4. Record gaps in metric availability rather than masking them.

## Roadmap

Near-term:

- make the userspace collectors compile and run cleanly on real Linux hosts
- add ROCm runtime correlation similar to CUDA
- add Prometheus textfile export
- add stronger test fixtures and sample captures
- add CI around fixture-backed Linux collector tests
- harden IPMI, Redfish, and DCGM collectors with real platform validation

Later:

- DCGM integration
- BMC/IPMI userspace collector
- validated MSR-assisted x86 collector path
- safer kernel deep-collector design
- possible non-Linux backends if a clean abstraction emerges

## Current Status

This repo is now best described as a usable `v0.1.0` alpha. The architecture is stable enough for experimentation and integration work:

- structured JSON with per-metric provenance
- Prometheus textfile export
- fixture-backed Linux collector tests
- NVIDIA telemetry plus CUDA correlation
- early datacenter platform telemetry scaffolding

What it still needs most is real Linux hardware validation and hardening of the datacenter collectors.

## Notes

- x86 MSR-backed reads may require `modprobe msr` and root.
- NVML requires the NVIDIA driver stack.
- CUDA correlation requires the CUDA runtime to be installed and discoverable.
- ROCm SMI requires the ROCm stack.
- The kernel module is experimental and should be treated as a research path, not production-hardening.

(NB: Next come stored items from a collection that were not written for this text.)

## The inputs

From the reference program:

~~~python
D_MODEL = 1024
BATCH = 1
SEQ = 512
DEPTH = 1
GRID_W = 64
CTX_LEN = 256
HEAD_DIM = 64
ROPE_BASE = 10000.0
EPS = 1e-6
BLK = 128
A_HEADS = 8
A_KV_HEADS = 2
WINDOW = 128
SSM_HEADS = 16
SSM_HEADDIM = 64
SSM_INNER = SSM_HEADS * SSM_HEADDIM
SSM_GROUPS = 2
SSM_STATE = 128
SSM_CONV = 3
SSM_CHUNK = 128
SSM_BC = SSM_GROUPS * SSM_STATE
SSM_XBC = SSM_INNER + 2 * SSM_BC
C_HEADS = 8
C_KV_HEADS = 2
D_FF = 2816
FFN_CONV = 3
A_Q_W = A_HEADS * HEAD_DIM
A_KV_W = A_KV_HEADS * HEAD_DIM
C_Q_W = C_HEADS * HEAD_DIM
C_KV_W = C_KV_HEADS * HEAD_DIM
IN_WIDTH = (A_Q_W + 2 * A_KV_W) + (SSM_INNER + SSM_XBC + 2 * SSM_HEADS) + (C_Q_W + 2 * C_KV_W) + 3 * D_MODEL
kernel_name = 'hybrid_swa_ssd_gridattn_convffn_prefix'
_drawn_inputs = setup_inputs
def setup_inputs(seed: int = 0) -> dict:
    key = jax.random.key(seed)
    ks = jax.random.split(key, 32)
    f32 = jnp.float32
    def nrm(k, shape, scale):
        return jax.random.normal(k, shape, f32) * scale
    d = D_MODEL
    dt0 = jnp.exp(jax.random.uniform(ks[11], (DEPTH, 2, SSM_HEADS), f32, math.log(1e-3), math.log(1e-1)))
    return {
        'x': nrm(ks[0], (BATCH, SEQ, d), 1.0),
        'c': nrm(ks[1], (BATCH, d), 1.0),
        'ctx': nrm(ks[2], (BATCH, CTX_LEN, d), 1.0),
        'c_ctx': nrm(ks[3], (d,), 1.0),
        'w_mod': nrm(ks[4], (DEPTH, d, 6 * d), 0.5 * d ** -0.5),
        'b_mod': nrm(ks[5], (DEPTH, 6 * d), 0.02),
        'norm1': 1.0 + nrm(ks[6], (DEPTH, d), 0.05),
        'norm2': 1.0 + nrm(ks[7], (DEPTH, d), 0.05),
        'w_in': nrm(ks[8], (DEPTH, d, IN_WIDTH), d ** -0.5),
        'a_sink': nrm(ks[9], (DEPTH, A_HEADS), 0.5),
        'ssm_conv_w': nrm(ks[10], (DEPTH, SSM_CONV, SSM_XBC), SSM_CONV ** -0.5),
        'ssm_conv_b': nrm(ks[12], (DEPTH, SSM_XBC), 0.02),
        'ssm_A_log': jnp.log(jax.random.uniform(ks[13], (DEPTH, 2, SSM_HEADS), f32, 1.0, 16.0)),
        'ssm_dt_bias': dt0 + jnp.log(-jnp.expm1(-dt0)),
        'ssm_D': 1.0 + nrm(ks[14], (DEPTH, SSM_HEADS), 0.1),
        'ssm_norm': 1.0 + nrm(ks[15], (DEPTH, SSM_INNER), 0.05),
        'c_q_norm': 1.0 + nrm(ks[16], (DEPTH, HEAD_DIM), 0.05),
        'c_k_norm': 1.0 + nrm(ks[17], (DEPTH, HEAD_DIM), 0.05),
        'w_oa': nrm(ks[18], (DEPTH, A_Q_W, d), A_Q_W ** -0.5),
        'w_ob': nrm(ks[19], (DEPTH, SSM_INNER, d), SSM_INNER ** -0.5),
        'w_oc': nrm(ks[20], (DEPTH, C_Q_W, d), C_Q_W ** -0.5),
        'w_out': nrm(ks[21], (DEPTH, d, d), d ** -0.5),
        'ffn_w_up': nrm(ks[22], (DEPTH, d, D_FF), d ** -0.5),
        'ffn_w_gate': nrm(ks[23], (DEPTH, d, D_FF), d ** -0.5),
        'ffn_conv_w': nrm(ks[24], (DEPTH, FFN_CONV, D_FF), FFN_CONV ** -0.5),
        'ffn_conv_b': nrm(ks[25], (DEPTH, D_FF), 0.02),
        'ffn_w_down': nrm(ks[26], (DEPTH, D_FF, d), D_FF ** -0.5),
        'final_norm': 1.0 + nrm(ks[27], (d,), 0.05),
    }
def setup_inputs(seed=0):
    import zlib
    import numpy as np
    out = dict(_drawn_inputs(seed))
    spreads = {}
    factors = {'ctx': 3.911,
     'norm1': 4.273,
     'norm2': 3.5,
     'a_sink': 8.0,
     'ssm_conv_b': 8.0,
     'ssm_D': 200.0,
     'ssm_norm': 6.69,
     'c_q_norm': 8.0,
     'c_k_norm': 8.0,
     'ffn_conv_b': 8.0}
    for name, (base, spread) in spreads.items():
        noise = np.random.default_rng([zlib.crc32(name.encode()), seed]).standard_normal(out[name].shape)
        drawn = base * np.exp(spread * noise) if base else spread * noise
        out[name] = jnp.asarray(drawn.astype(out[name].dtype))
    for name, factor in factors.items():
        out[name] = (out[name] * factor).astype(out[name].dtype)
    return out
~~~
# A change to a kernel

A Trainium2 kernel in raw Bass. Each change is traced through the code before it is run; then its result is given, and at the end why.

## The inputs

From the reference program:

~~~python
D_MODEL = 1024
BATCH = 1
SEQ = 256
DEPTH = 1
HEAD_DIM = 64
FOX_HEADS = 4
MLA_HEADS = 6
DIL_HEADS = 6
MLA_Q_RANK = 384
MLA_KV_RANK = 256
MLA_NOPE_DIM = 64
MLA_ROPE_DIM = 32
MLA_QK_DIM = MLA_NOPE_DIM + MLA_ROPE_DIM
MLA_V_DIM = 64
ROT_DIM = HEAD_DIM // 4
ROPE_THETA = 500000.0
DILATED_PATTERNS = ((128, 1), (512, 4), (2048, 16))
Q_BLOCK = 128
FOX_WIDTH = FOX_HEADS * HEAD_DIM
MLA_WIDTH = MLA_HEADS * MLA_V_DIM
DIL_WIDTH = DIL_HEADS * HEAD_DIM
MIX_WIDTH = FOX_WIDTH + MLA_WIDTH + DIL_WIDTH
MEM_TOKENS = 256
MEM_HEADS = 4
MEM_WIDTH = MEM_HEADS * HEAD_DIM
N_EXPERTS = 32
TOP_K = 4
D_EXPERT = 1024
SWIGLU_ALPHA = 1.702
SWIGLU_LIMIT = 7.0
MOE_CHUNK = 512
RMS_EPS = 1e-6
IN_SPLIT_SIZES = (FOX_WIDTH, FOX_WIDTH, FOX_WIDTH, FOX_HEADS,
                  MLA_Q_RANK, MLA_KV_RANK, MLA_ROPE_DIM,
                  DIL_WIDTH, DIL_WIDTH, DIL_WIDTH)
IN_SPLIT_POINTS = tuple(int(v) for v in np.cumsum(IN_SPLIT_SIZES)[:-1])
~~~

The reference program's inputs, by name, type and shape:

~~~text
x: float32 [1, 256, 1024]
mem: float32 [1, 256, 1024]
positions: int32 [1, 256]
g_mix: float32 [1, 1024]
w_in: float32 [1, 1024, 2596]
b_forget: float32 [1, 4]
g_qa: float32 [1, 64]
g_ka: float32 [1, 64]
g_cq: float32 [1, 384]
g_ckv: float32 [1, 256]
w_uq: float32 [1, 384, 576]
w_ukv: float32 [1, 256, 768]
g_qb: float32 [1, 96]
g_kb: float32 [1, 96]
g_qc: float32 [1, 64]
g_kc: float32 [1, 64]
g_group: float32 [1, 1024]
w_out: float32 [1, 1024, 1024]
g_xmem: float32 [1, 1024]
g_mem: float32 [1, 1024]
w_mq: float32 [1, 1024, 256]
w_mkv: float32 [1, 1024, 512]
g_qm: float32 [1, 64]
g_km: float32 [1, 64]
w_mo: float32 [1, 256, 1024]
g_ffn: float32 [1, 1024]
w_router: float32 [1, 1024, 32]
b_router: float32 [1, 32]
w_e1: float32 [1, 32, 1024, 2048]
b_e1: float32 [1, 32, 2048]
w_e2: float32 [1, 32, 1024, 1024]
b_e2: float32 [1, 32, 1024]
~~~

See [docs/design.md](/C:/Users/ManishKL/Documents/Playground/thermal-observatory/docs/design.md), [docs/architecture.md](/C:/Users/ManishKL/Documents/Playground/thermal-observatory/docs/architecture.md), and [docs/review-notes.md](/C:/Users/ManishKL/Documents/Playground/thermal-observatory/docs/review-notes.md).